How new quake map seeks to minimise India’s seismic risk 

Marking a significant shift in India’s seismic hazard assessment in decades, the revised map is expected to change the future of city building and planning, especially in the Himalayan states. The map is updated following global scientific standards using the Probabilistic Seismic Hazard Assessment (PSHA) method, which takes into account both the likelihood and the intensity of ground shaking for any region. 

Let’s analyse the key changes made in the revised map, and understand how it seeks to address India’s seismic vulnerability and minimise risk. 

Key changes in the updated map

Previously, 59 per cent of India’s landmass was considered earthquake-prone and divided into four seismic zones based on the intensity of past events:

Zone II (low)

Zone III (moderate)

Zone IV (high)

Zone V (very high)

Zone V was the most seismically active region, while zone II was the least. The updated map has added one more zone of the highest seismic-hazard category – Zone VI. As a result, 61 per cent of India’s landmass now falls under moderate-to-high seismic hazard risk zones. 

The Himalayan belt, which was earlier split across Zones IV and V, has now been put under a single highest risk Zone VI in view of high seismic risk across the entire region (from Jammu and Kashmir to Arunachal Pradesh). In the long-overdue classification, which acknowledges the extensive tectonic vulnerability of the Himalayas, towns and cities that lie on the boundary of any two zones will now automatically be considered in the higher risk zone.

Rationale behind the update  

This revision is based on comprehensive data on faults, ground-shaking behaviour, tectonic movements, and underlying lithology (physical character of a rock or rock formation) of the vulnerable regions across the country. During any intense seismic events, the safety of the people depends mainly on two factors:

Structural Elements (SEs): The load-bearing components of a building, like beams, columns, walls, etc.

Architectural Elements and Utilities (AEUs): Non-structural elements held by SEs like glass windows, ceilings, lifts, air conditioning ducts, and other installations for services and utilities. 

Traditionally, earthquake-resistant design has largely focused on strengthening SEs. However, damage to AEUs can also jeopardise the safety of the people and structures. Any losses or damage to critical infrastructure, like government buildings, hospitals, schools, commercial complexes, malls, convention centres, and milk and food supply stores, can lead to major socio-economic consequences. 

The revised Earthquake Design Code, 2025, seeks to address this gap by laying down standards for the design of SEs and protection of AEUs. These provisions are expected to reduce the damage to both SEs and AEUs during earthquake effects like ground shaking.

Notably, these revisions will help towards achieving two crucial United Nations Sustainable Development Goals (SDGs):

SDG 9 (Industry, innovation and infrastructure): By building resilient infrastructure, promoting inclusive and sustainable industrialisation, and fostering innovation.

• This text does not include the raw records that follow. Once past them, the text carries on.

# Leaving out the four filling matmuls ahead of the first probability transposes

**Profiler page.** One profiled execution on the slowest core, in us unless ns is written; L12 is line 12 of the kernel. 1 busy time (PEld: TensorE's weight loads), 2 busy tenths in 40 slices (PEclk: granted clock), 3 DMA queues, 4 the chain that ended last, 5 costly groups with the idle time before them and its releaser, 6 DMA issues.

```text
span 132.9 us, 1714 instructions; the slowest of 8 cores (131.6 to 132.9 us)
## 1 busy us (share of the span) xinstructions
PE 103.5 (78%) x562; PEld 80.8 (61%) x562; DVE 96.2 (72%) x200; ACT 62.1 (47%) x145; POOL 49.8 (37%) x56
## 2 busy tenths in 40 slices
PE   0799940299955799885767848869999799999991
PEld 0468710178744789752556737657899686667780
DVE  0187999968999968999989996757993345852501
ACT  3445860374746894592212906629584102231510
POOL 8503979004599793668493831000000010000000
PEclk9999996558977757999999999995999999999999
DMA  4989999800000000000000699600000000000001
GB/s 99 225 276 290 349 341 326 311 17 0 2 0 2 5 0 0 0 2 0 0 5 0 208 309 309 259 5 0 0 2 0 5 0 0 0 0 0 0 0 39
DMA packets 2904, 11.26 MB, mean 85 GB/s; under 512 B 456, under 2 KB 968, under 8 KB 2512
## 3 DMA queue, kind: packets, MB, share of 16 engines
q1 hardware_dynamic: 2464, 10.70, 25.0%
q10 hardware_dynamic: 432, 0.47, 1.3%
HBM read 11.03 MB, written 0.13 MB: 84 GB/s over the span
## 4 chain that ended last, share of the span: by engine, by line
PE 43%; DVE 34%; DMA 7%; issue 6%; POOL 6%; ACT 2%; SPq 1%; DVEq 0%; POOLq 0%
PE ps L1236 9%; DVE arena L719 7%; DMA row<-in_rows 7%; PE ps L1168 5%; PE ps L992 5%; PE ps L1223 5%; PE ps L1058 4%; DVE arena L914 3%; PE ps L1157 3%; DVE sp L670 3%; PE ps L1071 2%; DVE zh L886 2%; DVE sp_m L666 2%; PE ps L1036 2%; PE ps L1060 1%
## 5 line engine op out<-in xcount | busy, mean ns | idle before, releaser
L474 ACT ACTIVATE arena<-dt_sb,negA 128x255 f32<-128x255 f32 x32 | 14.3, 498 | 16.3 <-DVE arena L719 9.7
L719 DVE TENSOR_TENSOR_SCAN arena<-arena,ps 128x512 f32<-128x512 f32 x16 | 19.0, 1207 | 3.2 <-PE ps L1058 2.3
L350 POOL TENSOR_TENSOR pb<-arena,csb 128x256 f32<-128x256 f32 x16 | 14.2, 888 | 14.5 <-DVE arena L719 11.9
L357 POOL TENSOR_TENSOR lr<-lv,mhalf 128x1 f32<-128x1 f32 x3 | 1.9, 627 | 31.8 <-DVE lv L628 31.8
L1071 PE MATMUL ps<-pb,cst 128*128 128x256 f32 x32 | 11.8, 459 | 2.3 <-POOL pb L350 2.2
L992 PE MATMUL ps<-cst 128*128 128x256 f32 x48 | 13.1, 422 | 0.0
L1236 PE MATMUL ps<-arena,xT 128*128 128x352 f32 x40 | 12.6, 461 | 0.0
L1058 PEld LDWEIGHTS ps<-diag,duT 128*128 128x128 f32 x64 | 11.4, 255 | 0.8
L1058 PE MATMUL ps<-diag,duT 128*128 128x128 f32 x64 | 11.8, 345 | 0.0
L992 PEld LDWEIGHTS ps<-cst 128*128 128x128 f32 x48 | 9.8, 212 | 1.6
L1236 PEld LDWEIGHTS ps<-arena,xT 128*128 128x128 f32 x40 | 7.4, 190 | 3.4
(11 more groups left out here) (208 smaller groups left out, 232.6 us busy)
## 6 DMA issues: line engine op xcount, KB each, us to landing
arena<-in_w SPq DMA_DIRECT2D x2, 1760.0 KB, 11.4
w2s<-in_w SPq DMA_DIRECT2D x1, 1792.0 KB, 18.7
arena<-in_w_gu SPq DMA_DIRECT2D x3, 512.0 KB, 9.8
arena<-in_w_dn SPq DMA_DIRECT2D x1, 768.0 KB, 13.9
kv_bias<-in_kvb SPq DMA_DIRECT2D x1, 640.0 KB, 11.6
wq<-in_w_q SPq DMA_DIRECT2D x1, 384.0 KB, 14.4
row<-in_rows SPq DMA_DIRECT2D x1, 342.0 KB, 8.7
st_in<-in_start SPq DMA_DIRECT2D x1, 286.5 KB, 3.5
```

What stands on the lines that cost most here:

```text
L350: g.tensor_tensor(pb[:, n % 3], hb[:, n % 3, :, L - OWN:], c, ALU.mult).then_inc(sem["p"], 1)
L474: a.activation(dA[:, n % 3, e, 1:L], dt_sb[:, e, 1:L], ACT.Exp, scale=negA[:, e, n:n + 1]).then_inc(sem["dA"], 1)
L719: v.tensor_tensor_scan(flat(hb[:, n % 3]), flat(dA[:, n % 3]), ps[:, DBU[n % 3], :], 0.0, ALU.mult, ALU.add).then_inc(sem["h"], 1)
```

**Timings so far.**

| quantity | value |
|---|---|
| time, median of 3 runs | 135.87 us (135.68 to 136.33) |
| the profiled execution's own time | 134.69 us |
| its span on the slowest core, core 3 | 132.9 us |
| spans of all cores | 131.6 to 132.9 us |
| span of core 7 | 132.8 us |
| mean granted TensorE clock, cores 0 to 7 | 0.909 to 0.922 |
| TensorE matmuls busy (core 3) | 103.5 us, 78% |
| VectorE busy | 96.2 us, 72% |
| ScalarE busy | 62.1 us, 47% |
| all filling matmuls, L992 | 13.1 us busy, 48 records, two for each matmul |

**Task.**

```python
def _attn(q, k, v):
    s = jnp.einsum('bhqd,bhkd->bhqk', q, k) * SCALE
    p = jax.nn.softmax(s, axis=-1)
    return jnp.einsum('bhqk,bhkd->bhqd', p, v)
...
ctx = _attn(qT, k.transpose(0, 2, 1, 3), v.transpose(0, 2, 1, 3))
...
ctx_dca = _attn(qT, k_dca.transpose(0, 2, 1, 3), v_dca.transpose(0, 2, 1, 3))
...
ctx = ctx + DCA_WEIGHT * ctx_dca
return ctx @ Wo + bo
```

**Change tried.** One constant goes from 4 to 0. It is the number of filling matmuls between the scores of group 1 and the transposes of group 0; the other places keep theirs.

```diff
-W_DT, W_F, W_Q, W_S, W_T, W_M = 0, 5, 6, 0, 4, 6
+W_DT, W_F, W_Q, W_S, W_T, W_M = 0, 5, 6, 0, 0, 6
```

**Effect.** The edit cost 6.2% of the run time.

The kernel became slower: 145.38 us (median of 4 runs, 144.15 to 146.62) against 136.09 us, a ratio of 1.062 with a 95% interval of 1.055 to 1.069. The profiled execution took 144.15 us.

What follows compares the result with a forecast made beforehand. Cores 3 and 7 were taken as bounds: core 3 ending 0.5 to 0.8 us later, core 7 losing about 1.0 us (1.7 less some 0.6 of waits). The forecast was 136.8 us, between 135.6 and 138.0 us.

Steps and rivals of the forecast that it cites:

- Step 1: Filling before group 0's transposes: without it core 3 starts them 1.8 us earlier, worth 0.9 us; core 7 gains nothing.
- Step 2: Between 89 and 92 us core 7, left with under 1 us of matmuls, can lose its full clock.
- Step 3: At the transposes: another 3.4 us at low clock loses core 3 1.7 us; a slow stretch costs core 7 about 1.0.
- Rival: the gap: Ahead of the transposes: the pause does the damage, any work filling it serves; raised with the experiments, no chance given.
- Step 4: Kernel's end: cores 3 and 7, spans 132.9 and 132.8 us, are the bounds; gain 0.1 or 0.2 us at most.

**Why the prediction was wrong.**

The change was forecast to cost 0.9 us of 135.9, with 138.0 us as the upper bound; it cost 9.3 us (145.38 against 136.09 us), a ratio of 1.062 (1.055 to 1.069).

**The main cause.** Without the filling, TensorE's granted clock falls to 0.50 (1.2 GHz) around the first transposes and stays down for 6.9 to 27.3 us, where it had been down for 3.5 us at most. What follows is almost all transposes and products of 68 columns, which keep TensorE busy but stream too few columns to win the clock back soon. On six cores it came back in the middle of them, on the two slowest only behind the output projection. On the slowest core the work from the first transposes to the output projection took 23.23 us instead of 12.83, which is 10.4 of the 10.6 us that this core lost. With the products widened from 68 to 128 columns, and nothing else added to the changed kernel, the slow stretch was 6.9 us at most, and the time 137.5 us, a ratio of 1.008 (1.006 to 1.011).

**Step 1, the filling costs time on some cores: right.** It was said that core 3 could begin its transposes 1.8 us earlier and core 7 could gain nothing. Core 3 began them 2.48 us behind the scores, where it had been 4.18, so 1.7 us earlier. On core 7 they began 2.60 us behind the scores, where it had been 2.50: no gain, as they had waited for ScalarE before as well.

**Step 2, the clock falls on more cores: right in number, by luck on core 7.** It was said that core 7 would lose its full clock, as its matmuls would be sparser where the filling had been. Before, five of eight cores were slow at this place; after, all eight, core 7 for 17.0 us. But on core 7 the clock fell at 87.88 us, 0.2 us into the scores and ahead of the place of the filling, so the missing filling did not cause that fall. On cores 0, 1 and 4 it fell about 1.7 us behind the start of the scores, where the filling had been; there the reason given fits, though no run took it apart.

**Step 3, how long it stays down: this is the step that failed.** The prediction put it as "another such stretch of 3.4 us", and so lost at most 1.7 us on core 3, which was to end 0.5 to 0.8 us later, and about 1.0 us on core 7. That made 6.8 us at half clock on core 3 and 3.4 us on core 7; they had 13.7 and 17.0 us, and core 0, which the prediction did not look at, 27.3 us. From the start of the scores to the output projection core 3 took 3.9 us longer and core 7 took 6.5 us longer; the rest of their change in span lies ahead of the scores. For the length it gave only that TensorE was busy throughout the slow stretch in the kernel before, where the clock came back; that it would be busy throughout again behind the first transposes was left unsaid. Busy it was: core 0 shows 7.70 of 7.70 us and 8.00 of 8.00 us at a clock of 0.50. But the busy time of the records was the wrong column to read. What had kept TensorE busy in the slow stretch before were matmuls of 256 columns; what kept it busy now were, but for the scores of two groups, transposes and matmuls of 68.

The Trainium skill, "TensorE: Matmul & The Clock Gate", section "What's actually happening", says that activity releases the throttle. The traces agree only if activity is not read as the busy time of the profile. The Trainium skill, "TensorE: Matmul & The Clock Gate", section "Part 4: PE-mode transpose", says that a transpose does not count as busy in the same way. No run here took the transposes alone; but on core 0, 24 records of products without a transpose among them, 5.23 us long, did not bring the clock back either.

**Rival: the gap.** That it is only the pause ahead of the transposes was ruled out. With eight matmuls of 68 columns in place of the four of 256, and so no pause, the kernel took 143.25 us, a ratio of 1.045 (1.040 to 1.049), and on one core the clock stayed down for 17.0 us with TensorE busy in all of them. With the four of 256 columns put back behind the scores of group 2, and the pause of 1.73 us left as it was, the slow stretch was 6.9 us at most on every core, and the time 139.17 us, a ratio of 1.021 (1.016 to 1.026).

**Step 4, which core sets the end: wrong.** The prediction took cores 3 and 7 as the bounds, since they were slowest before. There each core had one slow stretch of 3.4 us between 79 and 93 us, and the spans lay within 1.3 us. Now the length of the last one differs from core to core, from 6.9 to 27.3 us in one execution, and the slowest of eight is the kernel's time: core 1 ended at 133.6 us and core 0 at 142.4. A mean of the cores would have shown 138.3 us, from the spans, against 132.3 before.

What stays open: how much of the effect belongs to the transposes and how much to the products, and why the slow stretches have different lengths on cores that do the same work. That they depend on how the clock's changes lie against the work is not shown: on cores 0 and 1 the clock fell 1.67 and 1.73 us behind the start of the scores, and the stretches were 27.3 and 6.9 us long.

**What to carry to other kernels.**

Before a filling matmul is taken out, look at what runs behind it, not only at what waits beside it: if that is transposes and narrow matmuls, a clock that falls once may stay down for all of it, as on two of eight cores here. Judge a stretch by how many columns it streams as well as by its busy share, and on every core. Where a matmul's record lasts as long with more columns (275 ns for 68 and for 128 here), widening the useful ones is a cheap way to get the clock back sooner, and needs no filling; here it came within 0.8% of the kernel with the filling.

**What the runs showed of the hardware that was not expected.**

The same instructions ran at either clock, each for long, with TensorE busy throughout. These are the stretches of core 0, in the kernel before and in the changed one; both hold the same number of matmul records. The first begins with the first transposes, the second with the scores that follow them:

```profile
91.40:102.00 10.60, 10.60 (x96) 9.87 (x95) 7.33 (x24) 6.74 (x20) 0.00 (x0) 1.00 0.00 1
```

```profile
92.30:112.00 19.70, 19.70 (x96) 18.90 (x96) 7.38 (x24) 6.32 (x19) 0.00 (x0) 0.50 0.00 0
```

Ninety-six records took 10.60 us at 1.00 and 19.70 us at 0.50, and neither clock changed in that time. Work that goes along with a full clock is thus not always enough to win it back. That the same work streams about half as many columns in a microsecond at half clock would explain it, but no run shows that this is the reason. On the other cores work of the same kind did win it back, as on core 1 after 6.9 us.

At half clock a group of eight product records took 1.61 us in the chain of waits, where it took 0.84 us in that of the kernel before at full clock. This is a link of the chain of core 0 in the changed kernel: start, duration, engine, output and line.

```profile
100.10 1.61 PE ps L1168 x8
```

SDG 11 (Sustainable cities and communities): By enhancing the safety, resilience, and sustainability of cities and human settlements. 

India’s seismic vulnerabilities 

The Indian Plate is still moving towards the Eurasian Plate at nearly 5 cm/year. This ongoing collision led to the formation of the Himalayas – a geologically young region, meaning the rocks are still adjusting, folding and breaking, making the mountains unstable.

Such lithospheric movements also accumulate a lot of stress over time. When that stress is suddenly released, it causes violent shaking of the Earth’s surface and everything over it – this is commonly known as an earthquake. Apart from its direct impacts, earthquakes can trigger secondary disasters such as fires, landslides, liquefaction, tsunamis, etc. 

The Himalayas have not yet attained isostatic equilibrium (or gravitational equilibrium) and continue to rise. This makes the region vulnerable to frequent earthquakes of varying intensities. Beneath the Himalayan ranges lie three major fault systems:

Main Central Thrust (MCT): Between the Greater and the Lesser/Middle Himalayas

Main Boundary Thrust (MBT): Between the Lesser Himalayas and Outer Himalayas (Shiwaliks)

Main Frontal Thrust (MFT) or Himalayan Frontal Fault (HFF): Between the Outer Himalayas and Northern Indian Plains

The HFF is the southernmost fault and has densely populated foothills. The recent seismic hazard update has been cautious about the potential southward propagation of rupture along this fault, which could extend the hazards into areas such as Dehradun.

Devastating earthquake experiences

According to the National Disaster Management Authority (NDMA), India has experienced 10 major earthquakes over the last 15 years, resulting in over 20,000 casualties. Historically, India, particularly the Himalayan belt, has been vulnerable to high-magnitude seismic events, sometimes exceeding 8.0. 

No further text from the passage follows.